Soto Ayam is a dish that lends itself to regional variances. It is, after all, chicken soup, and each town seems to have its own idea of what to include in it. Some include cloves in the spices; others use cumin or even cinnamon. As long as your broth is decent, whatever version of soto you try is going to taste good.
Soto is personalized by how you choose to garnish it. Fried shallots are a must (and they should be relatively fresh, not those awful things in plastic containers you can buy in Asian markets here). I also like fried garlic in mine. A drizzle of kecap manis and a squeeze of lime are also standard. A dab of sambal is usually added with the kecap and lime. Chopped cabbage, bean sprouts, and Indonesian celery are other elements to add or omit according to personal preference and availability. Quartered, boiled eggs are usually included in the bowl. I always used to have soto with the lightest, perfectly fried krupuk ikan Palembang when I lived in Cepu. My wife loves it with potato chips. Serve it with rice or slices of lontong.

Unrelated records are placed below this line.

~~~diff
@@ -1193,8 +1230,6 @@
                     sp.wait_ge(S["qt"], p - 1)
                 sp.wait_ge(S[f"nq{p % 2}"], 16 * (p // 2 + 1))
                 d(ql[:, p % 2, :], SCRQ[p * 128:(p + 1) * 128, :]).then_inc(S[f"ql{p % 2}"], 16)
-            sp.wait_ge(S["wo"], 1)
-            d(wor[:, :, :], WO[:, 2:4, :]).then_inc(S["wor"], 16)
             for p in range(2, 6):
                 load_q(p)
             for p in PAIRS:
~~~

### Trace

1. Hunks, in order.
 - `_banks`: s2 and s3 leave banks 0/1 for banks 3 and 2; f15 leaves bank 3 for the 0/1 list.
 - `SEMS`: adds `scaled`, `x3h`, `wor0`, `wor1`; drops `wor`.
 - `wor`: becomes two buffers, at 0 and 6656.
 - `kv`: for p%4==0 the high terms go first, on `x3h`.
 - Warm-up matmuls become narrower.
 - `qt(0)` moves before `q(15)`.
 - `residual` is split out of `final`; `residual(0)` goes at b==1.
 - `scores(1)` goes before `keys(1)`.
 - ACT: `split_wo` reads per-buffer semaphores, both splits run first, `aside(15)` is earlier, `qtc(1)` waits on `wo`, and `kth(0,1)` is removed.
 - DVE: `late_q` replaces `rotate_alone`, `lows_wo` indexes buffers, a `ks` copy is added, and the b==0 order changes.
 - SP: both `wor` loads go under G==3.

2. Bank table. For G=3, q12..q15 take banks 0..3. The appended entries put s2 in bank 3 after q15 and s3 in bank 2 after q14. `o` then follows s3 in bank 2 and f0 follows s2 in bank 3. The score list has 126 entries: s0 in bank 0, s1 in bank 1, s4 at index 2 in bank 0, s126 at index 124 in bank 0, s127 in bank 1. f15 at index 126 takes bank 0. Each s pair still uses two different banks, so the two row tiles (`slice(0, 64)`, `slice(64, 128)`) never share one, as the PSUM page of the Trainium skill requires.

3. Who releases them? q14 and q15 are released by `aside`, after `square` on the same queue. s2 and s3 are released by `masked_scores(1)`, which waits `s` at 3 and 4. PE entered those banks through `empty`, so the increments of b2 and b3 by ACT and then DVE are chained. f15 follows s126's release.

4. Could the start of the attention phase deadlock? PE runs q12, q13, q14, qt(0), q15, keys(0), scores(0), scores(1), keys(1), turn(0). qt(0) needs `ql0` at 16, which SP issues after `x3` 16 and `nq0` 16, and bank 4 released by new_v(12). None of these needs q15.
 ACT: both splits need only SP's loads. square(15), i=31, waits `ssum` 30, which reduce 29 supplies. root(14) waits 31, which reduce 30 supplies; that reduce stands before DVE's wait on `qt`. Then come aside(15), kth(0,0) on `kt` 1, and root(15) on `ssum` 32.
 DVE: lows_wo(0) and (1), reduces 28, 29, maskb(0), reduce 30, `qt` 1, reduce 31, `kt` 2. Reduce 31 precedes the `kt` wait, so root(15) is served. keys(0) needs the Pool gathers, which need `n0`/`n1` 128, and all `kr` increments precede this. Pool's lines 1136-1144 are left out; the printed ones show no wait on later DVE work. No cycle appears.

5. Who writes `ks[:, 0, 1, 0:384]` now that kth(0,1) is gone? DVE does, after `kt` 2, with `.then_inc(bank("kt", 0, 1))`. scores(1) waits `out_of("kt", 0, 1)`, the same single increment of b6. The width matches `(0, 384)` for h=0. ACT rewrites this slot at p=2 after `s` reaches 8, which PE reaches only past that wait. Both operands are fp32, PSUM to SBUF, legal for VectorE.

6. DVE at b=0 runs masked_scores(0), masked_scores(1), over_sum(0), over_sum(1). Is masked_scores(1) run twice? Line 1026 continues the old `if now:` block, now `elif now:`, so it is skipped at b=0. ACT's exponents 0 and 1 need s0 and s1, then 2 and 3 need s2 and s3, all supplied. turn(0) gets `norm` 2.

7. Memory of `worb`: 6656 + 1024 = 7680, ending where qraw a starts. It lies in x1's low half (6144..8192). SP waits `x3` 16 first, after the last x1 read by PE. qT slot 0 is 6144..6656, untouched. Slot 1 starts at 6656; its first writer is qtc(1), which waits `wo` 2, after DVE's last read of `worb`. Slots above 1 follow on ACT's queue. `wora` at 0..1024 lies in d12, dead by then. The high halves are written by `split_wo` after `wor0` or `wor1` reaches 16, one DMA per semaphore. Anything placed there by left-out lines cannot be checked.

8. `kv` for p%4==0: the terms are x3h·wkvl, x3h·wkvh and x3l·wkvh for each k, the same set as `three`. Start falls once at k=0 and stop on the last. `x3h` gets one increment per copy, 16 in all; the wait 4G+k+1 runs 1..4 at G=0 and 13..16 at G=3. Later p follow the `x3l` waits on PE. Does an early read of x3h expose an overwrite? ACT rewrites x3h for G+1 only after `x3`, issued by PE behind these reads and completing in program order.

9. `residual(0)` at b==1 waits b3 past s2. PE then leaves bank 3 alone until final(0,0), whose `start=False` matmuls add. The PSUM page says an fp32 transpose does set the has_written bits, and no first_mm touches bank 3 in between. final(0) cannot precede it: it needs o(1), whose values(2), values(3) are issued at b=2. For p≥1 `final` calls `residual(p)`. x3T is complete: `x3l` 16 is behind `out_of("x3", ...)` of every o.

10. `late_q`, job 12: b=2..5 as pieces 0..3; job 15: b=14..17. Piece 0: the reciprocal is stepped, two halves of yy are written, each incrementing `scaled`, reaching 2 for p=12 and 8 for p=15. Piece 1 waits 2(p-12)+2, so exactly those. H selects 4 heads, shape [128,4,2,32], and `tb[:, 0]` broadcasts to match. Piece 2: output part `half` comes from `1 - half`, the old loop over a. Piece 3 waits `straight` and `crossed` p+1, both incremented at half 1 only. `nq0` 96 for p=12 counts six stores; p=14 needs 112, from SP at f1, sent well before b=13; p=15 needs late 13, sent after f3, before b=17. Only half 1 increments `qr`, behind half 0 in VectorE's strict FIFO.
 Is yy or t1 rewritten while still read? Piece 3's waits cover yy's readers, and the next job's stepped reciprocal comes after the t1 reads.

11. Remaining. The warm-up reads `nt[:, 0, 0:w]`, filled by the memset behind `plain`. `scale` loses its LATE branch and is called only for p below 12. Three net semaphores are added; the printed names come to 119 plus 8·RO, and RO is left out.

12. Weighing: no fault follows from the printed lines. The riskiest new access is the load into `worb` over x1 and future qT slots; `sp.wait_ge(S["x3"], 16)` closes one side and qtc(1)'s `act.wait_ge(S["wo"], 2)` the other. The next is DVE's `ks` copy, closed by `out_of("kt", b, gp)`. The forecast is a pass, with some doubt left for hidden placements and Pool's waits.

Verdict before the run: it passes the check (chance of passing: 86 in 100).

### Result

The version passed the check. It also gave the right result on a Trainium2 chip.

Soto Ayam (adapted from Cradle of Flavor by James Oseland)
1 chicken, quartered (free-range is preferred, but I used a fresh supermarket chicken)
2 1/2 quarts water
2 stalks fresh lemongrass, lightly pounded
6 to 8 fresh kaffir lime leaves
1 tsp kosher salt
1 1/2 tsp white peppercorns
2 TBS coriander seeds
1 tsp cumin seeds
6 shallots, coarsely chopped
3 cloves garlic, chopped
5 kemiri (candlenuts)
1 "finger" turmeric, peeled and chopped (1 1/2 tsps ground turmeric)
4 slices of laos about the size of quarters (galangal)
1 thumb of ginger, peeled and chopped
3 TBS oil
2 oz bundle of soun (cellophane noodles), soaked in boiling water for ten minutes or so until softened. Drain and cut in half or thirds.
1 TBS lime juice
chopped Indonesian celery
Prepare the broth by covering the quartered chicken with the water. Add the lemongrass and kaffir lime leaves. Bring to a boil, then lower to a moderate simmer and cook for about 45 minutes, skimming foam from the surface every ten minutes or so as needed to get a clear broth.
Remove chicken from broth and allow to cool. Tear into small shreds and reserve. (You may include the skin or not according to your preference.)
Grind the pepper and seeds in a coffee grinder or in a mortar with pestle until finely ground. Add other ingredients to the mortar and continue to grind until you have a smooth paste, or use a blender or small food processor. You want to have a fairly smooth paste without small pieces of garlic, shallot, turmeric, ginger or laos.
Heat the oil in a two quart saucepan and fry the spice paste over medium-low heat for about five minutes, until the paste begins to separate from the oil. Ladle a little of the broth into the pan with the spice paste. Stir and add this back to the pot of broth, along with the shredded chicken and lime juice.
To serve, put cellophane noodles into individual bowls. Ladle broth onto the noodles and allow diners to select which garnishes they prefer. In Indonesia this is usually served with a bowl of rice or lontong which diners then eat with the soto.